Primary transcriptome map of the hyperthermophilic archaeon Thermococcus kodakarensis
BMC Genomics 2014, 15:684 doi:10.1186/1471-2164-15-684Published: 16 August 2014
Prokaryotes have relatively small genomes, densely-packed with protein-encoding sequences. RNA sequencing has, however, revealed surprisingly complex transcriptomes and here we report the transcripts present in the model hyperthermophilic Archaeon, Thermococcus kodakarensis, under different physiological conditions.
Sequencing cDNA libraries, generated from RNA isolated from cells under different growth and metabolic conditions has identified >2,700 sites of transcription initiation, established a genome-wide map of transcripts, and consensus sequences for transcription initiation and post-transcription regulatory elements. The primary transcription start sites (TSS) upstream of 1,254 annotated genes, plus 644 primary TSS and their promoters within genes, are identified. Most mRNAs have a 5'-untranslated region (5'-UTR) 10 to 50 nt long (median = 16 nt), but ~20% have 5'-UTRs from 50 to 300 nt long and ~14% are leaderless. Approximately 50% of mRNAs contain a consensus ribosome binding sequence. The results identify TSS for 1,018 antisense transcripts, most with sequences complementary to either the 5'- or 3'-region of a sense mRNA, and confirm the presence of transcripts from all three CRISPR loci, the RNase P and 7S RNAs, all tRNAs and rRNAs and 69 predicted snoRNAs. Two putative riboswitch RNAs were present in growing but not in stationary phase cells. The procedure used is designed to identify TSS but, assuming that the number of cDNA reads correlates with transcript abundance, the results also provide a semi-quantitative documentation of the differences in T. kodakarensis genome expression under different growth conditions and confirm previous observations of substrate-dependent specific gene expression. Many previously unanticipated small RNAs have been identified, some with relative low GC contents (<=50%) and sequences that do not fold readily into base-paired secondary structures, contrary to the classical expectations for non-coding RNAs in a hyperthermophile.
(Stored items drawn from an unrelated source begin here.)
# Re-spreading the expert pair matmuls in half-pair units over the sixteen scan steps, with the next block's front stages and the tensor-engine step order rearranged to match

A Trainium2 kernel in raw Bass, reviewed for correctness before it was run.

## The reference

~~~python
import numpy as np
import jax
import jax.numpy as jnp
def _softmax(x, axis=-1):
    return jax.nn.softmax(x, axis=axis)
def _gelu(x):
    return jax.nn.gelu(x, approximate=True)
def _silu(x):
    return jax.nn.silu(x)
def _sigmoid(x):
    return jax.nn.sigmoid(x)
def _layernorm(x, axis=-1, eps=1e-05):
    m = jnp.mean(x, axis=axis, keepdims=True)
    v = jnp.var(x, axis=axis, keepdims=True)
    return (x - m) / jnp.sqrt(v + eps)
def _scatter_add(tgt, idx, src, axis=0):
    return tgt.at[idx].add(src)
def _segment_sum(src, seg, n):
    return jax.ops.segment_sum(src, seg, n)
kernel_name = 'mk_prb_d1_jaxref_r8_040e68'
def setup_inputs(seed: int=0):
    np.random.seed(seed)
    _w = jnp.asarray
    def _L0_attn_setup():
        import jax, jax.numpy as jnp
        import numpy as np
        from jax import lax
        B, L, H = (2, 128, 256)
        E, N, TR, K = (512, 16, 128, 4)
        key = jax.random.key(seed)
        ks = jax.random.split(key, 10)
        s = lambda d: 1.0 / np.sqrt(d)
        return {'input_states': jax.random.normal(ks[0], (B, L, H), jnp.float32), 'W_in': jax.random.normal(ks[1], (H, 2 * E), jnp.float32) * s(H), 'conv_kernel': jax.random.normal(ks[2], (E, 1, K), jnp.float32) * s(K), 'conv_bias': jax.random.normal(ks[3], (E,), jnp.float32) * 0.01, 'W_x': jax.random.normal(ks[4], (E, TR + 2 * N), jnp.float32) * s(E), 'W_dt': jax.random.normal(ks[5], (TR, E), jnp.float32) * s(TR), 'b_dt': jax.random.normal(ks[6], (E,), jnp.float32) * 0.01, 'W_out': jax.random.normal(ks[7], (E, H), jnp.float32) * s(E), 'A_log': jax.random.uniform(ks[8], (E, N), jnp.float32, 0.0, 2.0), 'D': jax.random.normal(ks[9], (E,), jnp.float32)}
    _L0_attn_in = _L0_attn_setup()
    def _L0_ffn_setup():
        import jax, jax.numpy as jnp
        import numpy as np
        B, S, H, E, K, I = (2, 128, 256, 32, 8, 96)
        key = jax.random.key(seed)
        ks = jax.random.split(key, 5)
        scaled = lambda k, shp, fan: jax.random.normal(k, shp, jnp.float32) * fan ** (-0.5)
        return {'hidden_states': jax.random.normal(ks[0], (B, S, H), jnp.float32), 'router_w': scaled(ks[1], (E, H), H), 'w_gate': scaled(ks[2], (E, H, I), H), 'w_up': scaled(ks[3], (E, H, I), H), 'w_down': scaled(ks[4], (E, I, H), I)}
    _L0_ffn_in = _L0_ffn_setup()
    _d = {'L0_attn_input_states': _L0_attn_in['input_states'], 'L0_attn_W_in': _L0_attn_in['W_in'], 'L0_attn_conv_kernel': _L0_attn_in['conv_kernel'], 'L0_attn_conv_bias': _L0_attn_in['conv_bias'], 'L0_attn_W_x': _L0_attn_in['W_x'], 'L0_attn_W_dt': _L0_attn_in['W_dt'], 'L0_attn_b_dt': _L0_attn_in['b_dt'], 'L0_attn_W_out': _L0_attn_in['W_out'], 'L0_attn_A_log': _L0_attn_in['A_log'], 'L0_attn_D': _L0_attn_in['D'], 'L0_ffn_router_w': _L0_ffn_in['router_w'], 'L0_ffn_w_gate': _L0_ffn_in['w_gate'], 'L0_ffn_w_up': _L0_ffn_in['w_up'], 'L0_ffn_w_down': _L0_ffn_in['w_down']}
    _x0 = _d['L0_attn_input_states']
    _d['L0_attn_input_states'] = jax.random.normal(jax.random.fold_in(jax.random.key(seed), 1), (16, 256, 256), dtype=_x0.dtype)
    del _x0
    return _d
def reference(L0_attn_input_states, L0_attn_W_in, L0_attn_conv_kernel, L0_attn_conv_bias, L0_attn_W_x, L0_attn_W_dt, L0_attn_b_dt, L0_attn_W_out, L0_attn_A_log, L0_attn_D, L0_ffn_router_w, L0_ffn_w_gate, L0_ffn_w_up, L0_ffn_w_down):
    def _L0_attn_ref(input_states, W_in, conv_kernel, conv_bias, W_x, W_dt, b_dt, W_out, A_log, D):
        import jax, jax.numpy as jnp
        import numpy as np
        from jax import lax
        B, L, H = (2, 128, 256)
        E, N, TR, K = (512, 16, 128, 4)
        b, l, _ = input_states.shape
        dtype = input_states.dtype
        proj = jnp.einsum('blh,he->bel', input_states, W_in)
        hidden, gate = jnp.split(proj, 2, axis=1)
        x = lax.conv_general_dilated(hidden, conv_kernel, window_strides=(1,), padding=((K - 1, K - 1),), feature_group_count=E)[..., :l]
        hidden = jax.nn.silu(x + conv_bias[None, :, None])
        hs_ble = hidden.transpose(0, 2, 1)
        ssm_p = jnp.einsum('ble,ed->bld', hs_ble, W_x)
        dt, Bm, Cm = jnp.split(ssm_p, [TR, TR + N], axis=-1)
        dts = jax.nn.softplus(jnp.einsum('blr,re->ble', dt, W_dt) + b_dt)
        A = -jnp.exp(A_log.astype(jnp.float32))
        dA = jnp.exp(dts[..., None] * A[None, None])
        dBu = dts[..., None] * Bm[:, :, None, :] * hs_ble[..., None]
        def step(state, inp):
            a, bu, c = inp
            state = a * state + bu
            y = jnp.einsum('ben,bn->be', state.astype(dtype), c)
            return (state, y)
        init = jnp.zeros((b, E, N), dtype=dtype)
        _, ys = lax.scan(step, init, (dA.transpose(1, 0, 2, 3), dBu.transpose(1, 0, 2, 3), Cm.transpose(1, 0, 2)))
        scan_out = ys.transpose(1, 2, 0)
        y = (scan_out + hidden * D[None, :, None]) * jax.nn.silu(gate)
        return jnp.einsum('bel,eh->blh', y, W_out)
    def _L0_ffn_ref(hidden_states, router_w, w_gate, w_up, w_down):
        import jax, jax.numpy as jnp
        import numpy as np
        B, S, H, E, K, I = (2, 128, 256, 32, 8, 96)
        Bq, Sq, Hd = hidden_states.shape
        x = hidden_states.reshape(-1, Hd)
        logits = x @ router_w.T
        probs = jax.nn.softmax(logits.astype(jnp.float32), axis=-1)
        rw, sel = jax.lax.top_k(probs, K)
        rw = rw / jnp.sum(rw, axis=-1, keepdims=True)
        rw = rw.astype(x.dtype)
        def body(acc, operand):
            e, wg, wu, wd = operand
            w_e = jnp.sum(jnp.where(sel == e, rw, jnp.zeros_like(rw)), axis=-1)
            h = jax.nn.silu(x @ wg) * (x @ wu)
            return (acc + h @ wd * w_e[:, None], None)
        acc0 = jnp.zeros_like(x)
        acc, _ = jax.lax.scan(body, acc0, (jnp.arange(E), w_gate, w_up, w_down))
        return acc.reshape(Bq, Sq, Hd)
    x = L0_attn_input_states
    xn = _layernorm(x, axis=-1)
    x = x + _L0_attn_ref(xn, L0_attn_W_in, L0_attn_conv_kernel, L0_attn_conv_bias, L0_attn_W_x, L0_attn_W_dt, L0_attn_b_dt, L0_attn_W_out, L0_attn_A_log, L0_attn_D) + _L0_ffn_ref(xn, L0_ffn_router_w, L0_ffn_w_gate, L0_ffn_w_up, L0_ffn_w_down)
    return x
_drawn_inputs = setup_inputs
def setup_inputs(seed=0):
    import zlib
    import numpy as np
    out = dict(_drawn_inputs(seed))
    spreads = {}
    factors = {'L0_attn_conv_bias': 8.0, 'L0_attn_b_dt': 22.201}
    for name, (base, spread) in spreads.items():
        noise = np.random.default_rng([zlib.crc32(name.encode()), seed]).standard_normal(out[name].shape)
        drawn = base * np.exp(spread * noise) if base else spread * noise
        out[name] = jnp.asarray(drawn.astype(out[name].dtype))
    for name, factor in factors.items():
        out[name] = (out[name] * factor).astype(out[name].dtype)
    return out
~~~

The results identify >2,700 TSS, including almost all of the primary sites of transcription initiation upstream of annotated genes, plus many secondary sites, sites within genes and sites resulting in antisense transcripts. The T. kodakarensis genome is small (~2.1 Mbp) and tightly packed with protein-encoding genes, but the transcriptomes established also contain many non-coding RNAs and predict extensive RNA-based regulation in this model Archaeon.